Ich bin Aline, stille mein erstes Kind (8Monate) seit der Geburt. Meinen Mutterschutz wollte ich bestmöglich nutzen und habe neben dem Besuch eines Geburtsvorbereitungskurses auch mehrere Bücher zu den Themen Geburt, Gender, Wochenbett und Stillen gelesen.
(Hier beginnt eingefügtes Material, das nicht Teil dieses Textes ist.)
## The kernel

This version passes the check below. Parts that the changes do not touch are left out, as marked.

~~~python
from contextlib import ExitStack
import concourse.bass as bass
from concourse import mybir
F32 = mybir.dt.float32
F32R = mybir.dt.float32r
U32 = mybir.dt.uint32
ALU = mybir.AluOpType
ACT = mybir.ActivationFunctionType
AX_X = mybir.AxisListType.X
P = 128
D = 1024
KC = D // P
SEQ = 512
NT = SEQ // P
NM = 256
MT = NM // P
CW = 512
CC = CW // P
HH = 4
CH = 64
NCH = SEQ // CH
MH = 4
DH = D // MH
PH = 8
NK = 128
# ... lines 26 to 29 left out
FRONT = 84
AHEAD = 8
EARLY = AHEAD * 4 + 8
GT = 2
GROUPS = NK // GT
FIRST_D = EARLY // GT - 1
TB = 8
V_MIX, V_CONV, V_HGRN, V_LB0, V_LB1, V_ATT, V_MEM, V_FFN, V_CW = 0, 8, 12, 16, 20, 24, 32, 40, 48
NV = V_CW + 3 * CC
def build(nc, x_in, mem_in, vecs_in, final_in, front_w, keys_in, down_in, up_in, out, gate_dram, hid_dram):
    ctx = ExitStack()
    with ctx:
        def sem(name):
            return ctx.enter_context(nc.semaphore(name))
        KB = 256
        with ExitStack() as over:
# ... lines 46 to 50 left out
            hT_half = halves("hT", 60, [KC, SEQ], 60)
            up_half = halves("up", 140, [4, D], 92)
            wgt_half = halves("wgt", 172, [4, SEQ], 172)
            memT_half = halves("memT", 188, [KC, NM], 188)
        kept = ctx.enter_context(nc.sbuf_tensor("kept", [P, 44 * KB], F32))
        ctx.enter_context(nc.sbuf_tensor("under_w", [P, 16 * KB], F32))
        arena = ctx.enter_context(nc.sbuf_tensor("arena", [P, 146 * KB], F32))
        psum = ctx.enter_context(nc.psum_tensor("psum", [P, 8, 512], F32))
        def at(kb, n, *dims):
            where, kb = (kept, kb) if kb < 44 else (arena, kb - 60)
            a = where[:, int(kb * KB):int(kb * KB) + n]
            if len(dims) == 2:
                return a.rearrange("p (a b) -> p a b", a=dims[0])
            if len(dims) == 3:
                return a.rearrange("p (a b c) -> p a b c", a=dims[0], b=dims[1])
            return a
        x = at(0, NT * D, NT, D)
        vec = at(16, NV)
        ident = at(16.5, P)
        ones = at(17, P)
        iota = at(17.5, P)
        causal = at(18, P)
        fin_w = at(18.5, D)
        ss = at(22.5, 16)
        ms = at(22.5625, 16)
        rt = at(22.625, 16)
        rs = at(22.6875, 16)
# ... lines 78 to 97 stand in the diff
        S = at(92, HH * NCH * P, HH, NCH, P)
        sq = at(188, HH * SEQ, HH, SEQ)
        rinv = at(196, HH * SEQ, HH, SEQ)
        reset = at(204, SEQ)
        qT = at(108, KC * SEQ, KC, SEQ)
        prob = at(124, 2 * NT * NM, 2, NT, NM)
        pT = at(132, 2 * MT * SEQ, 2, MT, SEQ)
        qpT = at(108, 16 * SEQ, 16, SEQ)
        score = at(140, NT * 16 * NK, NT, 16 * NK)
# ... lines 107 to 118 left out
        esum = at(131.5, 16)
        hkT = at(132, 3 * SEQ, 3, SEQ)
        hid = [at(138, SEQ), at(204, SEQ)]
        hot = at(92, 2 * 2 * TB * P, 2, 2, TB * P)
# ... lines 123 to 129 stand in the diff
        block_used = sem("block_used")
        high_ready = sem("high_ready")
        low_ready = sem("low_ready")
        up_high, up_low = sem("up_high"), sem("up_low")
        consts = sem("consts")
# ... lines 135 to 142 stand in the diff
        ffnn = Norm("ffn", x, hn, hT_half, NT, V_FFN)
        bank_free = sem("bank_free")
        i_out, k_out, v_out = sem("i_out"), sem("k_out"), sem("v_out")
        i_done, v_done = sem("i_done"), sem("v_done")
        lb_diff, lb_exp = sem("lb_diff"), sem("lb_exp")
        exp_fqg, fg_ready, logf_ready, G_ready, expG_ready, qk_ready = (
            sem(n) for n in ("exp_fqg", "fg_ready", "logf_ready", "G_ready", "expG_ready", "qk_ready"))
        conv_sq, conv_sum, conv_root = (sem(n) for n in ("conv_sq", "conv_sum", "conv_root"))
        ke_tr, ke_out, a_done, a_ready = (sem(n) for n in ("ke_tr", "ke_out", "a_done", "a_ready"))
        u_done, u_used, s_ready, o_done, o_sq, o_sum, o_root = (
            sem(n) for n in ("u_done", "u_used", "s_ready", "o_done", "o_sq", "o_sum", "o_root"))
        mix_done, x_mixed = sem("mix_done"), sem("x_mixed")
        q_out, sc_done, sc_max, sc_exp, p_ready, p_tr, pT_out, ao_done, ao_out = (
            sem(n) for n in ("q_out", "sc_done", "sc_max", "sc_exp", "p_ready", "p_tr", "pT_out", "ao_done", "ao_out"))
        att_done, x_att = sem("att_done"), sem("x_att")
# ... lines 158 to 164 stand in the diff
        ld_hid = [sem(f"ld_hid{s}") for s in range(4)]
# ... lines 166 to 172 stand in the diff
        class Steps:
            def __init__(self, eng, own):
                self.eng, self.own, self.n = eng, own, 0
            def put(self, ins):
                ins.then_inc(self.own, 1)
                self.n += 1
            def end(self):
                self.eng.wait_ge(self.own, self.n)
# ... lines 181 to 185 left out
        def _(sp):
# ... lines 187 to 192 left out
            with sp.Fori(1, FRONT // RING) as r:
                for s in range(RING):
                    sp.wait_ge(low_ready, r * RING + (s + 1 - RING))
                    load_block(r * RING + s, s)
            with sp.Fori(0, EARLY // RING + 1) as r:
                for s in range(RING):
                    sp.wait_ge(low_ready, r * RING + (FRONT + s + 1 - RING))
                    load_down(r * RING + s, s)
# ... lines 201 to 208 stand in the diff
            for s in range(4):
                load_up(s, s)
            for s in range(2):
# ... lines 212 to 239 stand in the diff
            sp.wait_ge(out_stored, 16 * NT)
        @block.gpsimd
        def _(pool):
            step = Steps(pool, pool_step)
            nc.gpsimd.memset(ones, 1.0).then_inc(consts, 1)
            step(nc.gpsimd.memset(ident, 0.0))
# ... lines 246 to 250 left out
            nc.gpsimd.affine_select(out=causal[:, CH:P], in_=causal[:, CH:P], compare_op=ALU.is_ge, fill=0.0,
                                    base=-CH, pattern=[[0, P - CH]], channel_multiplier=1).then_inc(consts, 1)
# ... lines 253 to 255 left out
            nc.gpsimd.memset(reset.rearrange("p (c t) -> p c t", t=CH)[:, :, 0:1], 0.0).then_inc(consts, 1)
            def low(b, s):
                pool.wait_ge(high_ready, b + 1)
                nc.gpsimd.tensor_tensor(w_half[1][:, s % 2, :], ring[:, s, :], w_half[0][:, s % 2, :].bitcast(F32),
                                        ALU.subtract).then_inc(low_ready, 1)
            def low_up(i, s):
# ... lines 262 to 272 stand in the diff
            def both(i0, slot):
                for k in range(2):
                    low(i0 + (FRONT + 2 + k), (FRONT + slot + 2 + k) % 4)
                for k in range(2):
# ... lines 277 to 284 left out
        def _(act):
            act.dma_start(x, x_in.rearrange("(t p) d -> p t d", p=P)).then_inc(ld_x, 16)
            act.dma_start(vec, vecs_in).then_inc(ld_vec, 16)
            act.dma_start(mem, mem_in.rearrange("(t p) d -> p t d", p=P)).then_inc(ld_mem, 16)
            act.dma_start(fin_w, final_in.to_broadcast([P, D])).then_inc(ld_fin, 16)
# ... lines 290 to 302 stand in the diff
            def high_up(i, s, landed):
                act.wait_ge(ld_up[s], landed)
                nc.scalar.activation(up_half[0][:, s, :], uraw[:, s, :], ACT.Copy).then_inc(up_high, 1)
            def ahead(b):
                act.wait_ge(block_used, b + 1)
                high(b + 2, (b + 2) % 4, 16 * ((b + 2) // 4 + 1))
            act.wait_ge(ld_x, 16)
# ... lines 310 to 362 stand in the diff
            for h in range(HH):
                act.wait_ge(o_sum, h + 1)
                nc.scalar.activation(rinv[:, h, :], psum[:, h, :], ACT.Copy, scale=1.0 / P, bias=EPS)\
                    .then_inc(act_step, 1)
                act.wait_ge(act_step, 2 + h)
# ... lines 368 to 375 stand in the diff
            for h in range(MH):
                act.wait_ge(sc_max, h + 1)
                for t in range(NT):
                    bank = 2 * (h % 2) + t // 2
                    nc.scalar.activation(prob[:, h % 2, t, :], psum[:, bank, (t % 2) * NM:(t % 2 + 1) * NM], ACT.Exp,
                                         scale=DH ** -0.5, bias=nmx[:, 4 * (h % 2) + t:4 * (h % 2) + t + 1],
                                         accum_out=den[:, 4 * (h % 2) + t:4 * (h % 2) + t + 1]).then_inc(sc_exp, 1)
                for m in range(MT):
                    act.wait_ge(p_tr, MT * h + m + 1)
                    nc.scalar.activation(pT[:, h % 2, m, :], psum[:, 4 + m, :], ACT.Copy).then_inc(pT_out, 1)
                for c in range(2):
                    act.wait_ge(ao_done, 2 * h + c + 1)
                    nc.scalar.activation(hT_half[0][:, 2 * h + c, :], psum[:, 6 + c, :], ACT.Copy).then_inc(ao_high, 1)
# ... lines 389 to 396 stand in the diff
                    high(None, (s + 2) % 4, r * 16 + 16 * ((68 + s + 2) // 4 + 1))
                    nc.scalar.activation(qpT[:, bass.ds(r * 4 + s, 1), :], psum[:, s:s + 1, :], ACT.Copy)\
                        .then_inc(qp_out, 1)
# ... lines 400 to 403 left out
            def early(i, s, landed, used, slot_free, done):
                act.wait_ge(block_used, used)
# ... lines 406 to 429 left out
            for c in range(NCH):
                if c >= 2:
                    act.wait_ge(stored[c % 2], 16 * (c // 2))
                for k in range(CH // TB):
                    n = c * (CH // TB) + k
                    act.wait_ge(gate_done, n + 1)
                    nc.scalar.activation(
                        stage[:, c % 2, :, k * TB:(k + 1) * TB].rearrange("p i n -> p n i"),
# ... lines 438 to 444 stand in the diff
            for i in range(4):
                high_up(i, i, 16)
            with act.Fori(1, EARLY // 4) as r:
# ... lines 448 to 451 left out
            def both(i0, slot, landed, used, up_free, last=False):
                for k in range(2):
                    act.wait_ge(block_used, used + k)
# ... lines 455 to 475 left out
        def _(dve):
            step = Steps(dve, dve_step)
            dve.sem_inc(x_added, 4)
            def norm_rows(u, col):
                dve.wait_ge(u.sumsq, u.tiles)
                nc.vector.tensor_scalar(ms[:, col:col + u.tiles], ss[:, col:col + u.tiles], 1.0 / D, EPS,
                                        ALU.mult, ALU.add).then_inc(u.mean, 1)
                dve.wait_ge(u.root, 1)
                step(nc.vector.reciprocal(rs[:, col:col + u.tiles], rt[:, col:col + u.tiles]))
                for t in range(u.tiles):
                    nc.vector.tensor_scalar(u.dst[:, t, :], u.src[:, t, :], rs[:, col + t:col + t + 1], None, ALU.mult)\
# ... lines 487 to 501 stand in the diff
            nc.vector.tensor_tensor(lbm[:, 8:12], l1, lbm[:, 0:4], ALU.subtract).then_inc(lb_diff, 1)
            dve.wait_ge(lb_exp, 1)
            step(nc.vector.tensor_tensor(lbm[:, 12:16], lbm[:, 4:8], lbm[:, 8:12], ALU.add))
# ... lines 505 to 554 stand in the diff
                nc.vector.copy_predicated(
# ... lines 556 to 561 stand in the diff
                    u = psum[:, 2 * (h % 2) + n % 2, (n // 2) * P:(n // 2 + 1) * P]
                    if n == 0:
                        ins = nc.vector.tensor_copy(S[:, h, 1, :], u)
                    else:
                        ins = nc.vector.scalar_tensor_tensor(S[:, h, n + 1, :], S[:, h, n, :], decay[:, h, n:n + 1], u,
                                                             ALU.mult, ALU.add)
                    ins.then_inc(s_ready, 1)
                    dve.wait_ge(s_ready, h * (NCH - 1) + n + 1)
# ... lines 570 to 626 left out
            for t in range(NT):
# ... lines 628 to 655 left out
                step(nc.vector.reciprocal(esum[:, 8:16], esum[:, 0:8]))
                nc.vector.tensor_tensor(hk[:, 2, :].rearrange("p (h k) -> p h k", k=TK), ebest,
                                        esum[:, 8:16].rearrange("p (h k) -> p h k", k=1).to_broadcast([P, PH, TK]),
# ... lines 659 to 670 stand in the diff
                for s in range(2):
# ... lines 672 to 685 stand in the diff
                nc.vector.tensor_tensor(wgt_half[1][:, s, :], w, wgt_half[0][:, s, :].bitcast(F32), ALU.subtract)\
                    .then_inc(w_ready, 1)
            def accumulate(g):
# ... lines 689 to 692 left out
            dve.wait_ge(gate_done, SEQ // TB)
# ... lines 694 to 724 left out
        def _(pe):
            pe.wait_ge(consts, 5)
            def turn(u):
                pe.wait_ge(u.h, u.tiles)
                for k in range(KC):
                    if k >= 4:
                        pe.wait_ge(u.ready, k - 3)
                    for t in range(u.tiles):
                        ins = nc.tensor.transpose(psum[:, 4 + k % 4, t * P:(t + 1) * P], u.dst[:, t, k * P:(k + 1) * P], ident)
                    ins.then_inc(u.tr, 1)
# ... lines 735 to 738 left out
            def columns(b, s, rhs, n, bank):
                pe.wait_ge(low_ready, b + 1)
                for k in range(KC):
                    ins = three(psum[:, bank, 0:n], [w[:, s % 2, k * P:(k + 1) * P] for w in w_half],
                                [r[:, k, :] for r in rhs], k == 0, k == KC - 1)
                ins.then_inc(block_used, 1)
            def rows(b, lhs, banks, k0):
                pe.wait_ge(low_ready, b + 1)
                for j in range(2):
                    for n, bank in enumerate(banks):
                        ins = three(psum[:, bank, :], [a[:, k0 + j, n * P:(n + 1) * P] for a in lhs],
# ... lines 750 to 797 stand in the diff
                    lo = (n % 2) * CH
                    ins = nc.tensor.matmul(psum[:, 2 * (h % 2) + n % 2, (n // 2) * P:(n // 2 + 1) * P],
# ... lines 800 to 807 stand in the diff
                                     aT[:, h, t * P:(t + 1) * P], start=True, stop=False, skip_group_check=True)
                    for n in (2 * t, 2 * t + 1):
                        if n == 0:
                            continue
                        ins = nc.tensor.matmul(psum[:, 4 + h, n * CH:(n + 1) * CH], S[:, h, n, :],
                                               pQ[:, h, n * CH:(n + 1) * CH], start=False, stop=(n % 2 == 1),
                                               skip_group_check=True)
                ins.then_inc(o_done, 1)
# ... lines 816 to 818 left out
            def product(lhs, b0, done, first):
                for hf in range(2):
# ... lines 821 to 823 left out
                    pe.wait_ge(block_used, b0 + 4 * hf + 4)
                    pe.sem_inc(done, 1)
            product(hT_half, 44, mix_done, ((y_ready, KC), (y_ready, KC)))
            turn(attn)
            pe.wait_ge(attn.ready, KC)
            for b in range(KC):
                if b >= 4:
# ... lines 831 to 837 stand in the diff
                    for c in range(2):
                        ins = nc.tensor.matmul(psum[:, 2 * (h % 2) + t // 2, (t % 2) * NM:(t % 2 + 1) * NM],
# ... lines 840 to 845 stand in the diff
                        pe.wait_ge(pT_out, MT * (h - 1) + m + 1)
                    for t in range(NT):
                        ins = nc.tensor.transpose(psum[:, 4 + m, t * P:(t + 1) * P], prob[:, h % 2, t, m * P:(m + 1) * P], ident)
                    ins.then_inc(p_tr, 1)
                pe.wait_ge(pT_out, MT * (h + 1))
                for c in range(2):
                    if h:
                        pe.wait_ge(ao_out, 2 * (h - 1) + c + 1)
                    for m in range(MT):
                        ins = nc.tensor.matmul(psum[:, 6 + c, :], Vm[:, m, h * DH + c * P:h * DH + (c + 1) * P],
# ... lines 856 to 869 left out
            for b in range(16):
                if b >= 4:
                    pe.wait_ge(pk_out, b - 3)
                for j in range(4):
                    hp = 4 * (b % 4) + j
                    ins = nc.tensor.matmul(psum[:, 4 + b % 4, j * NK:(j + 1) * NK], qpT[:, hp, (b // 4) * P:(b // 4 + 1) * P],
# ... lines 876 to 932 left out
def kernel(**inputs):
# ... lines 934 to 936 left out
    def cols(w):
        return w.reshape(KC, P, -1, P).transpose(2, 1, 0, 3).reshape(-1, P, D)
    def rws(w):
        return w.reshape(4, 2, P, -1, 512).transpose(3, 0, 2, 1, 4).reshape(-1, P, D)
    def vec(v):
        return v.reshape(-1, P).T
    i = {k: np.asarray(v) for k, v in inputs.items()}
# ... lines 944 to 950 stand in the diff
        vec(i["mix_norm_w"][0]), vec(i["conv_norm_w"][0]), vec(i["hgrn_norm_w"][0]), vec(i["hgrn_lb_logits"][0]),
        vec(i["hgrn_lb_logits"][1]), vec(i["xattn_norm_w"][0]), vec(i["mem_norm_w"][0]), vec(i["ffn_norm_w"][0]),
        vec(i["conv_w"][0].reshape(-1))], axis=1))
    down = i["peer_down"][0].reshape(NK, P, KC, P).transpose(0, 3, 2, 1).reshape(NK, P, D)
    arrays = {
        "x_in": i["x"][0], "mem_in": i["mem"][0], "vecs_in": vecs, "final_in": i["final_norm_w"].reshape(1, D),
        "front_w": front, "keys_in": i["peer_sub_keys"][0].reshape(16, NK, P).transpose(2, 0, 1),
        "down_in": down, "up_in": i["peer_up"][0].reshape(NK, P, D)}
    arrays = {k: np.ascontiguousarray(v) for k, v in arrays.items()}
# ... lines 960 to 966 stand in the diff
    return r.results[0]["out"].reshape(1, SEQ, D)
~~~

Bereits davor war mir klar, dass ich stillen möchte, ziemlich eingeprägt hat sich dabei jedoch der Satz, dass man das Baby bereits bei frühen Hungerzeichen anlegen solle und es bei späten Hungerzeichen (Schreien) eigentlich bereits ‚zu spät‘ sei.

Irgendwie war meine Erwartung, dass unser Baby nach der Geburt entweder von selbst zu meiner Brust findet und anfangen würde zu saugen oder eine Hebamme sofort beim Anlegen behilflich sein würde. Blöderweise passierte beides nicht und erst kurz bevor wir den Kreissaal verließen, also ganze zwei Stunden nach der Geburt, kam die Hebamme noch einmal zu uns geeilt, meinte das Baby müsse jetzt trinken, legte es neben meine Brust und drückte Babys Kopf und meine Brust so lange aneinander bis es endlich anfing zu saugen.

In den nachfolgenden Stunden stillte ich ausschließlich im Liegen und mein Baby ließ dabei immer wieder los. Da es allerdings trotzdem gleich wieder weiter saugte, dachte ich mir dabei nichts weiter. In der zweiten Nacht wollte es jedoch gar nicht mehr andocken und fing schließlich vor Hunger an zu Schreien. Weder von einer Spritze noch von Milch an meinem Finger ließ sie sich so weit beruhigen, das Stillen möglich gewesen wäre und schließlich ließ ich mich zu einem Stillhütchen überreden. Mit dem Hütchen trank sie auch sofort wieder von der Brust und der Kinderarzt wies mich am darauffolgenden Tag auf ein zu kurzes Zungenbändchen hin. Es wurde noch im Krankenhaus, am Entlassungstag, also 3 Tage nach der Geburt, durchtrennt. Wenn ich mich richtig erinnere war es ein kurzer Scherenschnitt. Nachsorge gab es diesbezüglich keine. Das Stillhütchen wurde ich seitdem trotzdem nicht mehr los.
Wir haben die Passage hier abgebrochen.